Il Napoli ha bisogno del palleggio sincopato che passa attraverso Jorginho per creare spazi centralmente, in modo da servire le mezze ali. Anche verso la fine dello scorso anno, il Napoli si è fermato ogni volta che Jorginho è stato bloccato. Non avere una seconda fonte di gioco limita, a volte persino annulla, le possibilità del Napoli di fare gioco.

Non è detto che questa situazione non porti a Sarri a cambiare qualcosa negli equilibri a centrocampo, anche considerando che quest’anno può contare su molte più risorse tecniche di quante ne avesse la scorsa stagione.

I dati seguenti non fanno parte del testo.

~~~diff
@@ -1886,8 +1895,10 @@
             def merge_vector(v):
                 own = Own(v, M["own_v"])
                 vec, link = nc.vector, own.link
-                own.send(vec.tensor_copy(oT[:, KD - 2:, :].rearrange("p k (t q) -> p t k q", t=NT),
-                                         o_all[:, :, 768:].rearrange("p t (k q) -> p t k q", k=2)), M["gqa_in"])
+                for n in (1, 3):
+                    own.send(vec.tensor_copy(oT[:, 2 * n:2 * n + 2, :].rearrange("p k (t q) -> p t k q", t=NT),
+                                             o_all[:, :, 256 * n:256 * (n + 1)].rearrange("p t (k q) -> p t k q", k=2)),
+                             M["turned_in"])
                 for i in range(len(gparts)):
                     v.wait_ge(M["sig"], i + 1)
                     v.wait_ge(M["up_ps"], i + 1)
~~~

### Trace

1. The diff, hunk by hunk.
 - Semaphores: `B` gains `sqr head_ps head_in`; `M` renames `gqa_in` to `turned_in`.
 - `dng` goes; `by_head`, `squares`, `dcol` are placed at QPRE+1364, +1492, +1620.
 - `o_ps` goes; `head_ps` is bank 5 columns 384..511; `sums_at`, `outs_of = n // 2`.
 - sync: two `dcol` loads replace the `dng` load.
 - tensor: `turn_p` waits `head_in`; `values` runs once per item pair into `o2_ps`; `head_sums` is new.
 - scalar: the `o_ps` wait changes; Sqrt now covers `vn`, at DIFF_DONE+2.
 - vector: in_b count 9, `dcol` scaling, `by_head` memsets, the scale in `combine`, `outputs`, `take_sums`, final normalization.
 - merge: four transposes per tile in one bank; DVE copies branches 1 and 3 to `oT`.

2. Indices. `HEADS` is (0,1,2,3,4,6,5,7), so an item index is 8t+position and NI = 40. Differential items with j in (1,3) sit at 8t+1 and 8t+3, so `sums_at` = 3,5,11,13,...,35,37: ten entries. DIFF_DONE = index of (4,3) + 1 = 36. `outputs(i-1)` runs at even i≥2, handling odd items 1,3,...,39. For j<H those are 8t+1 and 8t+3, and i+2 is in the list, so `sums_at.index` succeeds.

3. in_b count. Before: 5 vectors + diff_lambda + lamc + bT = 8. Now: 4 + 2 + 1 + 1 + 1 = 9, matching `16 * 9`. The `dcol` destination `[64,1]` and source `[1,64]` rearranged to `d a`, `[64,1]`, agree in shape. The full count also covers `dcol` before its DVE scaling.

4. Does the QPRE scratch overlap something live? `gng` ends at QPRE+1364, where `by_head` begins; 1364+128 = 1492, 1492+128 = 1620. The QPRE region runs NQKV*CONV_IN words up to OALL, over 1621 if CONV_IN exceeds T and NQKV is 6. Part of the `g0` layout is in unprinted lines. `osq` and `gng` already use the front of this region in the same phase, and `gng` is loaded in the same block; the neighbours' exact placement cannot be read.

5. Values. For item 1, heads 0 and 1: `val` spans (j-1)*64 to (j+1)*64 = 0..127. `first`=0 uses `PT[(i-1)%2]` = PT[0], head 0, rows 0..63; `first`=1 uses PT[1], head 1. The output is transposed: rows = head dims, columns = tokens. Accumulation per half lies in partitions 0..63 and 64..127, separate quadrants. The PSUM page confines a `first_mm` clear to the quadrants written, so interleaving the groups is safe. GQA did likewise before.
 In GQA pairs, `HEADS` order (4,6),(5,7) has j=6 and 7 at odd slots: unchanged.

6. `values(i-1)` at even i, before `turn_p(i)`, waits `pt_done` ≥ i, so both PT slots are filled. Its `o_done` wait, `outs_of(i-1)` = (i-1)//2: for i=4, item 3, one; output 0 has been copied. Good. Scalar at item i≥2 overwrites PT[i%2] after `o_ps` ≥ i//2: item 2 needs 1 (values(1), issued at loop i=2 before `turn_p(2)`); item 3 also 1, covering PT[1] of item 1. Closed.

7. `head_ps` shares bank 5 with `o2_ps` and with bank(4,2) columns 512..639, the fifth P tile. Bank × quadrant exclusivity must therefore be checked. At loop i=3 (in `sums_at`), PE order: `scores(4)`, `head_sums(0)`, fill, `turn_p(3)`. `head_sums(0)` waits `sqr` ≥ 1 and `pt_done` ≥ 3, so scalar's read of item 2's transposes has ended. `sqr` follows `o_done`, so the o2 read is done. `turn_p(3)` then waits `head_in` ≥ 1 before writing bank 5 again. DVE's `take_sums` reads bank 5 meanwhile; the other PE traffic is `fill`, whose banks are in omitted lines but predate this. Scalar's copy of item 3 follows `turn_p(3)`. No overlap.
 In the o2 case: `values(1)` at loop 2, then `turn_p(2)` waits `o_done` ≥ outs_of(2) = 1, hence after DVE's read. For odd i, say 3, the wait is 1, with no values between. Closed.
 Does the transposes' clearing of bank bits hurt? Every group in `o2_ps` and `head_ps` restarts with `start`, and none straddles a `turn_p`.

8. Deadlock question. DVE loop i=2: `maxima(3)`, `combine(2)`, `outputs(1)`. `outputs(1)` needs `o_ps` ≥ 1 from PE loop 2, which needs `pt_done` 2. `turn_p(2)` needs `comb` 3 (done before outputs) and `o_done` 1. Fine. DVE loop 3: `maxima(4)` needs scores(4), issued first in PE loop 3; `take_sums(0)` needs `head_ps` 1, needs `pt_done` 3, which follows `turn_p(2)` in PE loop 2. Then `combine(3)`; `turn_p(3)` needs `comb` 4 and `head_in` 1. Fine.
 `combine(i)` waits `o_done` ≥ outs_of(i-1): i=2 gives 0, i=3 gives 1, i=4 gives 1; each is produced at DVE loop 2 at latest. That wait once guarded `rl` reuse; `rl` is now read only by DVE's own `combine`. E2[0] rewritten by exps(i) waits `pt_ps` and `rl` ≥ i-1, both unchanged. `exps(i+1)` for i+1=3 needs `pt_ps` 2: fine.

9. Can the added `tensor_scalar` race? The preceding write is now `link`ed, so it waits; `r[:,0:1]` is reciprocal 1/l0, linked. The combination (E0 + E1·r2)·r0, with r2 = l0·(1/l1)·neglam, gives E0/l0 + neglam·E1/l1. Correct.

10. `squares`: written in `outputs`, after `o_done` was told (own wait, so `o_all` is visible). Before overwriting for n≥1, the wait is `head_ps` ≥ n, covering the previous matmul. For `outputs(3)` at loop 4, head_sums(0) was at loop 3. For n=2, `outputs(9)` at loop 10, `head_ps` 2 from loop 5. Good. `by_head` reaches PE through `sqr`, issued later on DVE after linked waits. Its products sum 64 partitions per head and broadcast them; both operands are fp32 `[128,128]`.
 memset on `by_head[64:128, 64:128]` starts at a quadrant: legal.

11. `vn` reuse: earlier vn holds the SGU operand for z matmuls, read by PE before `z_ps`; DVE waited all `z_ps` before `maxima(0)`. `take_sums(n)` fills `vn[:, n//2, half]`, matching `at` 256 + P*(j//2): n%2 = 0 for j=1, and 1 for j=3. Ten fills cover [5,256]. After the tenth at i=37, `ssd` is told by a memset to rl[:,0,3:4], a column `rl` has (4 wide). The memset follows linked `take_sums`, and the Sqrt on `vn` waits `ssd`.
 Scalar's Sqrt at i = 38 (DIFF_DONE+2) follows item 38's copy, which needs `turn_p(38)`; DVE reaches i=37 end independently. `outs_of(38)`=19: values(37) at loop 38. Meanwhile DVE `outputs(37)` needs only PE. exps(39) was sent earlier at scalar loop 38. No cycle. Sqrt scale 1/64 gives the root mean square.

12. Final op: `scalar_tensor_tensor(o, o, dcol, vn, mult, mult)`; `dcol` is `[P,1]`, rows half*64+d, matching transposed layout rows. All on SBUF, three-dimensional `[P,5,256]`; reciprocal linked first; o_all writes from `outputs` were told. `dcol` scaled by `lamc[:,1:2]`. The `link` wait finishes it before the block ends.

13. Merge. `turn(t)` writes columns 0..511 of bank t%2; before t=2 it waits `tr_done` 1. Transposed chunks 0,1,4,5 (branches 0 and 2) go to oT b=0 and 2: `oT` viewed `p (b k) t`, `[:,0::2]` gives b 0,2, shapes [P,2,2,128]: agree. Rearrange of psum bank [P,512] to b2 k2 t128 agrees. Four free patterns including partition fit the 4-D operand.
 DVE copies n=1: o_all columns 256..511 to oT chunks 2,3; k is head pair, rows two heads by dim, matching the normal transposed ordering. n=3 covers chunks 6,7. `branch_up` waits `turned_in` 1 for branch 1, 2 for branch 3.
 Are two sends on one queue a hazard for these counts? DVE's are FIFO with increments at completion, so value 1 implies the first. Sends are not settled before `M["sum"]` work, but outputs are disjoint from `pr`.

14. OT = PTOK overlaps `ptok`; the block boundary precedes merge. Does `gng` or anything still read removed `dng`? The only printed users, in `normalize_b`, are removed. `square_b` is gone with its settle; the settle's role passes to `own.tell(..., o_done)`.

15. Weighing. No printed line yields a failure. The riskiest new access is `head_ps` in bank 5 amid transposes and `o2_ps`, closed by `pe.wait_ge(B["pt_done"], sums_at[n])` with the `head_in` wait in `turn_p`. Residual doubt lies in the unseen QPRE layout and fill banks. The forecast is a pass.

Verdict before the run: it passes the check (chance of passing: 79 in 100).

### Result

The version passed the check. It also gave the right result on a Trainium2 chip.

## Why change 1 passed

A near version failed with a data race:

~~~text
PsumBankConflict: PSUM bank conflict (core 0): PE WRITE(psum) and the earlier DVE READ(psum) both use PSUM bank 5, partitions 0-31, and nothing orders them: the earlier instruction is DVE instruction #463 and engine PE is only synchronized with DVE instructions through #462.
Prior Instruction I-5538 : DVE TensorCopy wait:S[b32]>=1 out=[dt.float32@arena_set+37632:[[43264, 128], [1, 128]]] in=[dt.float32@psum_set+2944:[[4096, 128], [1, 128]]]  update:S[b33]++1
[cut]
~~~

Napoli-Roma è diventata importante per le circostanze, per il clima un po’ spaurito che si respira nei rispettivi ambienti, più che per le opportunità che creerebbe per l’una o per l’altra squadra. Se il Napoli dovesse battere la Roma, si manterrebbe nella scia della Juventus, mentalmente connesso al campionato, in attesa dello scontro diretto del prossimo 29 ottobre. Se dovesse uscire con una sconfitta, ma anche con un pareggio in una partita giocata al di sotto delle proprie possibilità, il Napoli dovrà opporsi a un circolo vizioso dalle conseguenze impronosticabili. Sarebbe un vero peccato per una squadra solida in ogni reparto, che in poco più di un anno ha imparato a controllare le partite quasi con la stessa autorità della Juventus, e che ha ancora grandi risorse in rosa da spendere.